NMR and IR study of kaolinite intercalation compounds with benzylalkylammonium chlorides

Novel intercalation compounds of kaolinite with selected benzylalkylammonium chlorides, obtained using methoxy-kaolinite as a precursor, were characterized by 13C, 27Al, and 29Si solid-state NMR and infrared (FTIR) spectroscopy. The analyses allowed the confirmation of both the formation and structure of precursors (kaolinite-dimethyl sulfoxide and methoxy-kaolinite), as well as the intercalation compounds. According to the 13C CP-MAS NMR spectra of the derivatives with benzyltrimethylammonium chloride (B1), the methyl groups of the molecules, arranged in a monolayer, were keyed into the ditrigonal holes of the kaolinite tetrahedral sheet. The local environment of internal carbons of benzyltributylammonium chloride (B2) butyl chains was mostly perturbed during intercalation.
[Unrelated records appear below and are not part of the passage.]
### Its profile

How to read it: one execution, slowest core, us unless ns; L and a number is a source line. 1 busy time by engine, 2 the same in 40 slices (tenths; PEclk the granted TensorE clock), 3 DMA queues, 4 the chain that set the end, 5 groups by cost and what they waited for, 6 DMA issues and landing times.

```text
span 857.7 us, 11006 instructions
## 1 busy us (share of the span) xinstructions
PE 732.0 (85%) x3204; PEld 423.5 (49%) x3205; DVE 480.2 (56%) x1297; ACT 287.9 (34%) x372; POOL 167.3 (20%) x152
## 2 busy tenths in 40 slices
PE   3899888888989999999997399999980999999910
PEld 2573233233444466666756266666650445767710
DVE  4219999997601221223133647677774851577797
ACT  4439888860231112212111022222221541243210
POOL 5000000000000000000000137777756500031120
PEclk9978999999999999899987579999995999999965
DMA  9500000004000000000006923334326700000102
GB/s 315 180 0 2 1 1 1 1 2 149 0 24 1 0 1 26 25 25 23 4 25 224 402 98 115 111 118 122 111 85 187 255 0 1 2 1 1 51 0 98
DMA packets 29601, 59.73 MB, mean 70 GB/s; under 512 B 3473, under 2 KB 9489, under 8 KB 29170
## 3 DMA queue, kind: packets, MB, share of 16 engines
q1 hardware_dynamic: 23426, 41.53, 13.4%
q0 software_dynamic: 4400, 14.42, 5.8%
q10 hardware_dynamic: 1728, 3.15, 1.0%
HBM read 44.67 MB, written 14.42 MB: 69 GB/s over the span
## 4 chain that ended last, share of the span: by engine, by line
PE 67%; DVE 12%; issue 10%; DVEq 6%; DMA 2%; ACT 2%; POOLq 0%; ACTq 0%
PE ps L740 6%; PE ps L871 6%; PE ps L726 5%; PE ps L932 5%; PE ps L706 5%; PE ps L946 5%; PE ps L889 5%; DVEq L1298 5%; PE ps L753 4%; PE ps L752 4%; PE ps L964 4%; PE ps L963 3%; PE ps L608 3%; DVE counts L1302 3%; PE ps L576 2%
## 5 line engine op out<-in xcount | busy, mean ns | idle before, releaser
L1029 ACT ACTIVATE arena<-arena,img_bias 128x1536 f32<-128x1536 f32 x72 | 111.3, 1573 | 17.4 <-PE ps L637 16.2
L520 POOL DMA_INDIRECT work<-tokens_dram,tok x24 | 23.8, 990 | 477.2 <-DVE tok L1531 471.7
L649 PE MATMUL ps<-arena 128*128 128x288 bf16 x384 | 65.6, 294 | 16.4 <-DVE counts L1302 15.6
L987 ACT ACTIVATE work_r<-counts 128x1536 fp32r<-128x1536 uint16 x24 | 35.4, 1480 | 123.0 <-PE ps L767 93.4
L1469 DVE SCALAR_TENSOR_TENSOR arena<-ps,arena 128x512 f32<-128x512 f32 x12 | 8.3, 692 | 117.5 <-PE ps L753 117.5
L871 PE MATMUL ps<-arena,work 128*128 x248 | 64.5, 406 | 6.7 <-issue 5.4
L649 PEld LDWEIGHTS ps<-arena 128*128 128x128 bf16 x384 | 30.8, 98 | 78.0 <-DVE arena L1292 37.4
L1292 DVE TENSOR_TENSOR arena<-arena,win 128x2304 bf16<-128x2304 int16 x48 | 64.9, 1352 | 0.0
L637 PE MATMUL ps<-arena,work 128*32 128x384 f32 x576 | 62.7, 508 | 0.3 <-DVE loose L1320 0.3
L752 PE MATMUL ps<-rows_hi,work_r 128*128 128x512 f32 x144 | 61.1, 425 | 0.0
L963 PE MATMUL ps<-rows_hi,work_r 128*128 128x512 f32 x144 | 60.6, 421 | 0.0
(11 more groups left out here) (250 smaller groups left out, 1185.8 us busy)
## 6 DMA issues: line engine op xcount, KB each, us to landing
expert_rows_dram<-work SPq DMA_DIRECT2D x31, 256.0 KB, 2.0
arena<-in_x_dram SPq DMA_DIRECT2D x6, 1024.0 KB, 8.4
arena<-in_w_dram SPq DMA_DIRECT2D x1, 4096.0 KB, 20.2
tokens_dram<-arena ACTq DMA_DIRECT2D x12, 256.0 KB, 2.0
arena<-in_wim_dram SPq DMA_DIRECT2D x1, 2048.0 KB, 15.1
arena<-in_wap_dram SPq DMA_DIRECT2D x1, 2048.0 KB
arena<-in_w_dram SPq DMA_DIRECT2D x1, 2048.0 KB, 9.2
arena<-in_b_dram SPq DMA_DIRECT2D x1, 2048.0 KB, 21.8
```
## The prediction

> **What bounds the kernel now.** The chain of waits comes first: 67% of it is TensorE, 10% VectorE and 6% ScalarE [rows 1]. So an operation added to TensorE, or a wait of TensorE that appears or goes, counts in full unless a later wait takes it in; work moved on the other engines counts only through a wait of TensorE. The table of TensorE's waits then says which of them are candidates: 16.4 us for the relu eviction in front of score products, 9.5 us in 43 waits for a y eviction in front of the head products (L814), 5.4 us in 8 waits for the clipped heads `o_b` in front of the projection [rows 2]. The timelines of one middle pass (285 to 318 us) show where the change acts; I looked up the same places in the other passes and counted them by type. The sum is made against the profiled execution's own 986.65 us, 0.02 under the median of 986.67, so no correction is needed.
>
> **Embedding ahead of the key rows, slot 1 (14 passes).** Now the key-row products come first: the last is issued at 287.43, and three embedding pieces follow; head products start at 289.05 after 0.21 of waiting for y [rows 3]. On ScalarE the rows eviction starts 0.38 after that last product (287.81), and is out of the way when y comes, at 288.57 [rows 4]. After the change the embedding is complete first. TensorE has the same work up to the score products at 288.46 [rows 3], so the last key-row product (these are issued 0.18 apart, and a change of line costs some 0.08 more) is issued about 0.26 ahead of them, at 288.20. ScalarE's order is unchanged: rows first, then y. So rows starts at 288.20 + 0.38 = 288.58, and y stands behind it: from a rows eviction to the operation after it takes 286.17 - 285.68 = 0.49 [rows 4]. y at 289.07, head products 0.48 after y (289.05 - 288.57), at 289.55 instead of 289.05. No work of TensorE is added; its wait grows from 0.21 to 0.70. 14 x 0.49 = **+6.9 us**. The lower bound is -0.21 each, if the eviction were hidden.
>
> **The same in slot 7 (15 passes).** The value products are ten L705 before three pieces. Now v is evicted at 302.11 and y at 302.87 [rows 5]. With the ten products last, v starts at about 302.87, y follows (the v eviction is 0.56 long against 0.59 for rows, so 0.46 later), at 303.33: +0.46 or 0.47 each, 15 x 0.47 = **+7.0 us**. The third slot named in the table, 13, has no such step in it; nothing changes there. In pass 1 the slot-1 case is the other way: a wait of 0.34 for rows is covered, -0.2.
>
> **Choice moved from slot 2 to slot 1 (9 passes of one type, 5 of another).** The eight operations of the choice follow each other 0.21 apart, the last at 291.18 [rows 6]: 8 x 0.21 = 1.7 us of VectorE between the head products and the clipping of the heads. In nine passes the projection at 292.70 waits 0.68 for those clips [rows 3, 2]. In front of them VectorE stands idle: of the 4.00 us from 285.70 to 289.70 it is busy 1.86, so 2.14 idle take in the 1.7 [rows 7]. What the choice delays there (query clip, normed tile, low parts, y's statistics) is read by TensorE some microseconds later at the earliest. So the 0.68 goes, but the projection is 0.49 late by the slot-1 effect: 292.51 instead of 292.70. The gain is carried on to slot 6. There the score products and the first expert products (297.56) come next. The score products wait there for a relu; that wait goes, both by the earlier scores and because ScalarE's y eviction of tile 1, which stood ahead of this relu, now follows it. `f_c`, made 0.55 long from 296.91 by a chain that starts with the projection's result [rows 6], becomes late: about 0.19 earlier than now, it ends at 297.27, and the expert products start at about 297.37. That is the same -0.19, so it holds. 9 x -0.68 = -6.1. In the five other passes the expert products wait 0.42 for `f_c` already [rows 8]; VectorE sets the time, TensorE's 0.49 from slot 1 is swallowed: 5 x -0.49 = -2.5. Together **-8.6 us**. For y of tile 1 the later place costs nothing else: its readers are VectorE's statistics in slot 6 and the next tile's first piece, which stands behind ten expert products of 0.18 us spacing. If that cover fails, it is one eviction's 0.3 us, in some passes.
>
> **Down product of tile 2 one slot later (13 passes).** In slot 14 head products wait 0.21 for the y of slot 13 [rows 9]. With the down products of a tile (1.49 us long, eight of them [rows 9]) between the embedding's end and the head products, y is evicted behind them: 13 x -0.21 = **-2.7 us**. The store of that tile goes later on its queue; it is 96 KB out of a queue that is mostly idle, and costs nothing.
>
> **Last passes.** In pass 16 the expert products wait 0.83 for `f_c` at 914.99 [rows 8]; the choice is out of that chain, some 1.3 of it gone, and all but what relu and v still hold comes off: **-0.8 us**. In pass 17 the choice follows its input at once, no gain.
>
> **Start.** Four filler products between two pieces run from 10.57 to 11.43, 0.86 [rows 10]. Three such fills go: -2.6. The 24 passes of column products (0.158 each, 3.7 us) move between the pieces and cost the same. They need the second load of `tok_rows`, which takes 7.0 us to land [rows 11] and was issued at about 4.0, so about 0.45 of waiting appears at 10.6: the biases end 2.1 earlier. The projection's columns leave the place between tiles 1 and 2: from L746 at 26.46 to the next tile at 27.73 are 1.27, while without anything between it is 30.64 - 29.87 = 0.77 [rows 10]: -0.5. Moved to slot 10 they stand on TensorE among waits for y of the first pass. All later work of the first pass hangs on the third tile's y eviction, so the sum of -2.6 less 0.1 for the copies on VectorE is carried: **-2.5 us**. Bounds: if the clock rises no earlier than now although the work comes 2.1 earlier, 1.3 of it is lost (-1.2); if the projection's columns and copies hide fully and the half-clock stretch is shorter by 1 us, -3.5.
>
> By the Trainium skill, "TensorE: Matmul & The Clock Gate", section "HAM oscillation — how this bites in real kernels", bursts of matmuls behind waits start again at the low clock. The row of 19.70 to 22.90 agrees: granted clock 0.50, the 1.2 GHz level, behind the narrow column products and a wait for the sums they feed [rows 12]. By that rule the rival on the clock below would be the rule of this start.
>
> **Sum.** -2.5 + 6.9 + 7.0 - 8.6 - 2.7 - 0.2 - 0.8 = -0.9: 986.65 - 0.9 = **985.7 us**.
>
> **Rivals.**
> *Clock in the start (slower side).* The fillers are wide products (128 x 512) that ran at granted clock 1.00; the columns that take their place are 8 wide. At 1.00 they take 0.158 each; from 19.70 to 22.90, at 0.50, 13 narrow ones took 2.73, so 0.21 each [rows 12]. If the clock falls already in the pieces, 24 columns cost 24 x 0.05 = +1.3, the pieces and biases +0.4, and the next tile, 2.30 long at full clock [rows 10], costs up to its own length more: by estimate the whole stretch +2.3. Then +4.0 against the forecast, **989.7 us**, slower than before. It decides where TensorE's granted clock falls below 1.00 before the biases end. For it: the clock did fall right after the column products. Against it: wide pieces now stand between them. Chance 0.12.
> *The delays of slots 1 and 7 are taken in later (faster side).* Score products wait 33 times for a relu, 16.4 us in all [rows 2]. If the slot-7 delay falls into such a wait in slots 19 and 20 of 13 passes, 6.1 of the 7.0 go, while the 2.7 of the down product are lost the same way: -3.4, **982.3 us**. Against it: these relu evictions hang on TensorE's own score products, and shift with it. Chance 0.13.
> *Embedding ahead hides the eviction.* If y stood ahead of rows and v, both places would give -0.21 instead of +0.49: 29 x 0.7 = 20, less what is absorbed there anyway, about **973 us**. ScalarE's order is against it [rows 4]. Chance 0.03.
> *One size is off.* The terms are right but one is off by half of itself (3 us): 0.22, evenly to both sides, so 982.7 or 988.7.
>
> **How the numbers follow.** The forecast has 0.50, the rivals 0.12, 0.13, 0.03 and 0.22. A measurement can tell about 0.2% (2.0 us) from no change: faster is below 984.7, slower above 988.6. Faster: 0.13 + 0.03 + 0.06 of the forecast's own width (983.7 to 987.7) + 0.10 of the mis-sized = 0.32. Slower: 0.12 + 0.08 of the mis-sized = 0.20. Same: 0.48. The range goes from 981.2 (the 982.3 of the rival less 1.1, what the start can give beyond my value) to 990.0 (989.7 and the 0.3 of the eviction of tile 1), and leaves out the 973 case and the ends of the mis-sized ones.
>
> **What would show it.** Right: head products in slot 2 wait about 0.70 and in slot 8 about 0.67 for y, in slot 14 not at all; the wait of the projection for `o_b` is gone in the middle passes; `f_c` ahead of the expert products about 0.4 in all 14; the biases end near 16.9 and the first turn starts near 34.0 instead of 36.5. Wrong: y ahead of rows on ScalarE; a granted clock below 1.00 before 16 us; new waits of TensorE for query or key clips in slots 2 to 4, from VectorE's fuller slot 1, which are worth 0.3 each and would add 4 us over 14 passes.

In turn, the structure of the benzyldimethylhexadecylammonium chloride (B5) after intercalation was changed from the solid-like to liquid-like conformation with an increase of gauche conformers, which was attested both by 13C CP-MAS NMR and FTIR. The 13C CP-MAS NMR analysis confirmed that the methoxyl groups attached to the octahedral surface of methoxy-kaolinite were not affected by intercalation. The 27Al and 29Si MAS NMR did not show any significant distortion of the Al-octahedra and Si-tetrahedra after intercalation of the organic salts. The IR analyses indicated an increased amount of intercalated water with the increase of initial salt concentration.